Friday, July 18, 2008

the edge

Glory, Glory to the Lamb
You will take us into the land
We will conquer in your name...

I moved to California. By myself. I found a job, a plane ticket and eventually a place to live. I started work five days after I arrived and had the program up and running (shakily) within two weeks. I endured the crippling stress and heartache of leaving home that kept me from eating, the snails pace of university bureaucracy, the isolation of running a program physically by myself, the egos and satan-inspired dissatisfaction of students, the backache of sleeping on the floor when my furniture took a month to arrive, the sprained ankle(s) from walking everywhere and from the first day, the first hour...

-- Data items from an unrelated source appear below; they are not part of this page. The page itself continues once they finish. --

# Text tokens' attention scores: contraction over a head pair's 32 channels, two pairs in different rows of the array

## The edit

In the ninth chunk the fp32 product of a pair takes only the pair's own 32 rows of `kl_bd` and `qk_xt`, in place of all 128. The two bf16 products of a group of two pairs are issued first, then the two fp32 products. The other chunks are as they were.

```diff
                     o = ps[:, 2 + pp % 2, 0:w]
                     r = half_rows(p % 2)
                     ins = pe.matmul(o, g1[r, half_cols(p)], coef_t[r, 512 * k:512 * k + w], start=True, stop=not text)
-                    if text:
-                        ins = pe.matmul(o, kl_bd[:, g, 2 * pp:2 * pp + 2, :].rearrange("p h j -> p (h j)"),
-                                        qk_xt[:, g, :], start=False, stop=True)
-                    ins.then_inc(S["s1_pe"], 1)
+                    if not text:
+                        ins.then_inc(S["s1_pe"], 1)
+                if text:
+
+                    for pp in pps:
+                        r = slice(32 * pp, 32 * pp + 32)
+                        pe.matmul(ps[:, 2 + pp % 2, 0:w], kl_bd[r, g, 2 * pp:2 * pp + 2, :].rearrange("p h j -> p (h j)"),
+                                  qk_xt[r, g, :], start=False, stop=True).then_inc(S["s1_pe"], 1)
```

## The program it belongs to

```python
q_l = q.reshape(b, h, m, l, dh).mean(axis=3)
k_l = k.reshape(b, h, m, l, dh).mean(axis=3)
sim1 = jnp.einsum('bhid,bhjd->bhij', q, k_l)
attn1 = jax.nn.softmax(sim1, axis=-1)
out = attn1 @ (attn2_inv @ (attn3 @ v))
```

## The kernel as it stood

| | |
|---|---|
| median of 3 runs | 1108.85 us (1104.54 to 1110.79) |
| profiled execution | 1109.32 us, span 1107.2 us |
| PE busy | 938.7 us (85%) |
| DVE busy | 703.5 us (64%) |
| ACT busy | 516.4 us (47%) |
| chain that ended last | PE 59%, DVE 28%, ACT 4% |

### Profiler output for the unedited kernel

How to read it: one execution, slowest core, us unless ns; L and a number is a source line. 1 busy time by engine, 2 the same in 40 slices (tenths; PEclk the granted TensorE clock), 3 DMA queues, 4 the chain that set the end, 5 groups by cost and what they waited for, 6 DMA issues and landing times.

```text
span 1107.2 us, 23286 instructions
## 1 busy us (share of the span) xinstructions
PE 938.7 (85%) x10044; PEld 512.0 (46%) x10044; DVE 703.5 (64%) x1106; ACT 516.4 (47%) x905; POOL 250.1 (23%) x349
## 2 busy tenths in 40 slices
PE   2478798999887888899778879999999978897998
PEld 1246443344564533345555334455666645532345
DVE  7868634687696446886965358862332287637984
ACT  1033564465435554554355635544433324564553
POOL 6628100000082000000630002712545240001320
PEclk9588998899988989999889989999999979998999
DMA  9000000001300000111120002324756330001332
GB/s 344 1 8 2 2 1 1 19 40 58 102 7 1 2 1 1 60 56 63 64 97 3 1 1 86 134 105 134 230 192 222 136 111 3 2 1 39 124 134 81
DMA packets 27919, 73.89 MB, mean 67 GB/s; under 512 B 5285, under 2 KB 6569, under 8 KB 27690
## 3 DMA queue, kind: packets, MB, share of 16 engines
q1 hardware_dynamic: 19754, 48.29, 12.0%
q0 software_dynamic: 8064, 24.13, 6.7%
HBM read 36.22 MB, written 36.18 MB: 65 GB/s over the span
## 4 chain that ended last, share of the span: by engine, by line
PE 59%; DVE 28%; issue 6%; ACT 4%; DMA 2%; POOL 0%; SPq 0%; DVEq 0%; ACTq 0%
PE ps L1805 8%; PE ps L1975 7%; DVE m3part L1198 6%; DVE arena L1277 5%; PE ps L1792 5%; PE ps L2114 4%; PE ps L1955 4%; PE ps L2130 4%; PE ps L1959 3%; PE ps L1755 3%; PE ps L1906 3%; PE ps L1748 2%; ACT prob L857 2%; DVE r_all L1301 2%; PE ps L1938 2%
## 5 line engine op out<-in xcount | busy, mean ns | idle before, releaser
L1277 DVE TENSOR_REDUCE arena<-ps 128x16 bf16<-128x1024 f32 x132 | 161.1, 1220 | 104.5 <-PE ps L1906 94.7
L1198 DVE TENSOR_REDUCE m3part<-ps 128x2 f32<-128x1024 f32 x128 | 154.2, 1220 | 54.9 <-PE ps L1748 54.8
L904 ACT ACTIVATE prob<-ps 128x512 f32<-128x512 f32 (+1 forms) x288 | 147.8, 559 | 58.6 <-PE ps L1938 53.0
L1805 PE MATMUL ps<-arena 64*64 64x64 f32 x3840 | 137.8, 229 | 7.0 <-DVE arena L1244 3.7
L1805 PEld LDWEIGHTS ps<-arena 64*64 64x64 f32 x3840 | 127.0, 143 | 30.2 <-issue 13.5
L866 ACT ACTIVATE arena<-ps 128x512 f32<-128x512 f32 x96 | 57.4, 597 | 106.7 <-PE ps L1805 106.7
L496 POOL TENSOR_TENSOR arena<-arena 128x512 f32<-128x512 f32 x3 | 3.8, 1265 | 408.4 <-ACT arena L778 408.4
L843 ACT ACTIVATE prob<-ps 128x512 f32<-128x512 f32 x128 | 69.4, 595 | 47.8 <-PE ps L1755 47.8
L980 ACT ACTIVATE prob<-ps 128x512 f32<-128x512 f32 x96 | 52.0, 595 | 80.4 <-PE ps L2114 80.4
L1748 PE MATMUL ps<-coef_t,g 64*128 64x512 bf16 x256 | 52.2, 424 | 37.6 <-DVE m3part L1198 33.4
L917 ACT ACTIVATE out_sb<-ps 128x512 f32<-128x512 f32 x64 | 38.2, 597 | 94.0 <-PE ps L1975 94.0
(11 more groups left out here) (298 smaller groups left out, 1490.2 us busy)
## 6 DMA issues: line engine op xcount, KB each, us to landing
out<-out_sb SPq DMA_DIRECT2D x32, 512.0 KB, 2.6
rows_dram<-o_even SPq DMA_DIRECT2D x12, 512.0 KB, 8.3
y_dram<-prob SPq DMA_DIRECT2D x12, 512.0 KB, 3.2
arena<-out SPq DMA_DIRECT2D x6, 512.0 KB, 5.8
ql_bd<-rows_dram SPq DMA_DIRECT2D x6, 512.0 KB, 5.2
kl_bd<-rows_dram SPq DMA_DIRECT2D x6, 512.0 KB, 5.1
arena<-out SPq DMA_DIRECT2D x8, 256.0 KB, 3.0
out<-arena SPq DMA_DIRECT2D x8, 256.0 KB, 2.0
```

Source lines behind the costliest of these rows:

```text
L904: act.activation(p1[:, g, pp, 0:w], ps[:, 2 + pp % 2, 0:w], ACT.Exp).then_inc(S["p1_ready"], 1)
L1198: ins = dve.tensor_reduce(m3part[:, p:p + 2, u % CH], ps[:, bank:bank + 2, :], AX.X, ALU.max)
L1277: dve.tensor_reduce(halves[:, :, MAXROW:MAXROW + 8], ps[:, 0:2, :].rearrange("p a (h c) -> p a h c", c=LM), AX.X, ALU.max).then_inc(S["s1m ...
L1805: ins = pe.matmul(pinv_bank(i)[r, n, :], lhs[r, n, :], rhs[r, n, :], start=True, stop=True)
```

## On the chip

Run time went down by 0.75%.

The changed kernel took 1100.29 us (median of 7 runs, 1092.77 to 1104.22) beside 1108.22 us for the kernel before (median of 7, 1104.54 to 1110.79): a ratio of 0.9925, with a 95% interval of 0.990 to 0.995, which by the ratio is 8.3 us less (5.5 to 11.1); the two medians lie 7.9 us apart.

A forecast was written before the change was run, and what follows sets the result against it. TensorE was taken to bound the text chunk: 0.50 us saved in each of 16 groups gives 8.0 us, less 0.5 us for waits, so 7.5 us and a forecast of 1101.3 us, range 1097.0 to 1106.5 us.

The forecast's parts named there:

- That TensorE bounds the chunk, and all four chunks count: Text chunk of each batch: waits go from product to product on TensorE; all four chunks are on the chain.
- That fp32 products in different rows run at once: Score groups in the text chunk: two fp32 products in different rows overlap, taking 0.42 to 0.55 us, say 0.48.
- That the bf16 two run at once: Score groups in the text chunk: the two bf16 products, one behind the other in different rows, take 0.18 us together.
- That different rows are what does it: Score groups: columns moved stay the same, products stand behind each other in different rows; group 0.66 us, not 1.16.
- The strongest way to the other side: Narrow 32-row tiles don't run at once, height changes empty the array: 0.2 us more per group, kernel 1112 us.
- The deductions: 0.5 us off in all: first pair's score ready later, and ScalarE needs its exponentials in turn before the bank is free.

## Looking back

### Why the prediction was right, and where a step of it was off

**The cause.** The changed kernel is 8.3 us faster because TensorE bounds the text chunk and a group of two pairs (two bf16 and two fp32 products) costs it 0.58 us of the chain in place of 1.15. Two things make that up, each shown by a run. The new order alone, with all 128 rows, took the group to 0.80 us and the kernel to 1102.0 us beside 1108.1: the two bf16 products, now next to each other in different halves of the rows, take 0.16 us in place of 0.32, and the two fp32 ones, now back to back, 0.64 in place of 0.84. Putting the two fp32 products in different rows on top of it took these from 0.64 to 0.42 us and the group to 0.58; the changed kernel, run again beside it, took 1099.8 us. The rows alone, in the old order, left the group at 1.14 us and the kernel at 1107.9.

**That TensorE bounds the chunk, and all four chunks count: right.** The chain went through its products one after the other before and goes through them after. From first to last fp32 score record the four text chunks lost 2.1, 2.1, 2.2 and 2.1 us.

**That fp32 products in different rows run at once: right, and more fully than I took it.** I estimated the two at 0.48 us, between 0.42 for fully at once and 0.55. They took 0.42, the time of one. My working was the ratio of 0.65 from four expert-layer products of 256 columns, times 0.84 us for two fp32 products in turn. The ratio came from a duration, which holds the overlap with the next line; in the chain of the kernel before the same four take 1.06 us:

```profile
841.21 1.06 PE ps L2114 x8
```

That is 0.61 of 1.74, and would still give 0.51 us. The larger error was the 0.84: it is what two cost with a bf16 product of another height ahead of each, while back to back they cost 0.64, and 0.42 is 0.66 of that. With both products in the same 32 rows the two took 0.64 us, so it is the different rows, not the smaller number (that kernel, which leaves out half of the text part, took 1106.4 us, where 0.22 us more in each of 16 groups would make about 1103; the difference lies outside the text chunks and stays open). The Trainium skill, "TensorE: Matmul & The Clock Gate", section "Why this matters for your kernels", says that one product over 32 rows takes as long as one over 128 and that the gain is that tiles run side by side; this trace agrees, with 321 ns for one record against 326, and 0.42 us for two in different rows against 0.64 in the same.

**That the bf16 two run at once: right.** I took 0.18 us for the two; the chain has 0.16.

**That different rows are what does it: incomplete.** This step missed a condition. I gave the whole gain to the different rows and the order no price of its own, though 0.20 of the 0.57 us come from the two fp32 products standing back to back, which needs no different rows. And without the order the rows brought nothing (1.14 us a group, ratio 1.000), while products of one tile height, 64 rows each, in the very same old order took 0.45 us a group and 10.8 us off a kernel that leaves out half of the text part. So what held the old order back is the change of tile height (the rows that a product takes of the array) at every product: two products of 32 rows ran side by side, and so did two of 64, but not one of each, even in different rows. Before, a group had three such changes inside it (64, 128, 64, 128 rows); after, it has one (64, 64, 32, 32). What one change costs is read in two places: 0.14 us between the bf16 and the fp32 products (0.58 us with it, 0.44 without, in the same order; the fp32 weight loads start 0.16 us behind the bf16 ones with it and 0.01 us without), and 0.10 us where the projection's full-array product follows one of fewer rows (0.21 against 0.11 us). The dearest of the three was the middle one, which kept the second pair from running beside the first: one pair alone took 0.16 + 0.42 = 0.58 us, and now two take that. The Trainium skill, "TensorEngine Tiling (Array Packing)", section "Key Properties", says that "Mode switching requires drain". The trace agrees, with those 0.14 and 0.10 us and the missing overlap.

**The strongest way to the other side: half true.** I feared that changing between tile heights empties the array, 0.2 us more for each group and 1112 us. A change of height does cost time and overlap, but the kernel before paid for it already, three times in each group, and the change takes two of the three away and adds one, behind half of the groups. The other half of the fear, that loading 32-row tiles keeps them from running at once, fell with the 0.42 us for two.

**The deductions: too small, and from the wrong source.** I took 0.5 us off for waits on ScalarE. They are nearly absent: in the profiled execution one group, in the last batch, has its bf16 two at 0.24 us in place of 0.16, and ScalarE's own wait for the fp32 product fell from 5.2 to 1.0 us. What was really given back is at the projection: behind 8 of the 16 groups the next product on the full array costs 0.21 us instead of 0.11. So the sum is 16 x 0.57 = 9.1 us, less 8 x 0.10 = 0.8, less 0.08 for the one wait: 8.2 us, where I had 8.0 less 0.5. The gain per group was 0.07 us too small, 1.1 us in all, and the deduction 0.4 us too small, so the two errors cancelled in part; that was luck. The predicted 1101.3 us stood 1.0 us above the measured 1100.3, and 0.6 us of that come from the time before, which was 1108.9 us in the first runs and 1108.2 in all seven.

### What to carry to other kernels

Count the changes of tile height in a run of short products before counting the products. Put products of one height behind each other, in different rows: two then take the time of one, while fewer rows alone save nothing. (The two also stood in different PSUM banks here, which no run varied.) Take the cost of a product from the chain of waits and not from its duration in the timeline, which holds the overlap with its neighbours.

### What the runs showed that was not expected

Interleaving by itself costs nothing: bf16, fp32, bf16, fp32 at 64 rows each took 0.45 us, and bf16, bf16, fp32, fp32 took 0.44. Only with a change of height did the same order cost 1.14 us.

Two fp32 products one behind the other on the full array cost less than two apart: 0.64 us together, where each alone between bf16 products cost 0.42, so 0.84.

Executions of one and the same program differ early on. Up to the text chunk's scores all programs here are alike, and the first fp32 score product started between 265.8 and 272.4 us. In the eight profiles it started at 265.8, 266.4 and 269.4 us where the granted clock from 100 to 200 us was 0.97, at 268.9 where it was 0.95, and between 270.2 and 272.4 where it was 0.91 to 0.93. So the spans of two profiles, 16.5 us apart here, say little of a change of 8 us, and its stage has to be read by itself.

I just finished my first year. After taking two weeks to sleep and reboot at home, I am back and working like a woman crazed to avoid what pain I can from last year. Searching hungrily, desperately for what I can do ahead of time that I was not able to in two weeks before. My list is pages long. My personal list is only slightly shorter; study for the GREs, apply to grad school, write a book, buy a car, contact my house mate's friend who is a television exec. about the show proposal sitting in my mind all year...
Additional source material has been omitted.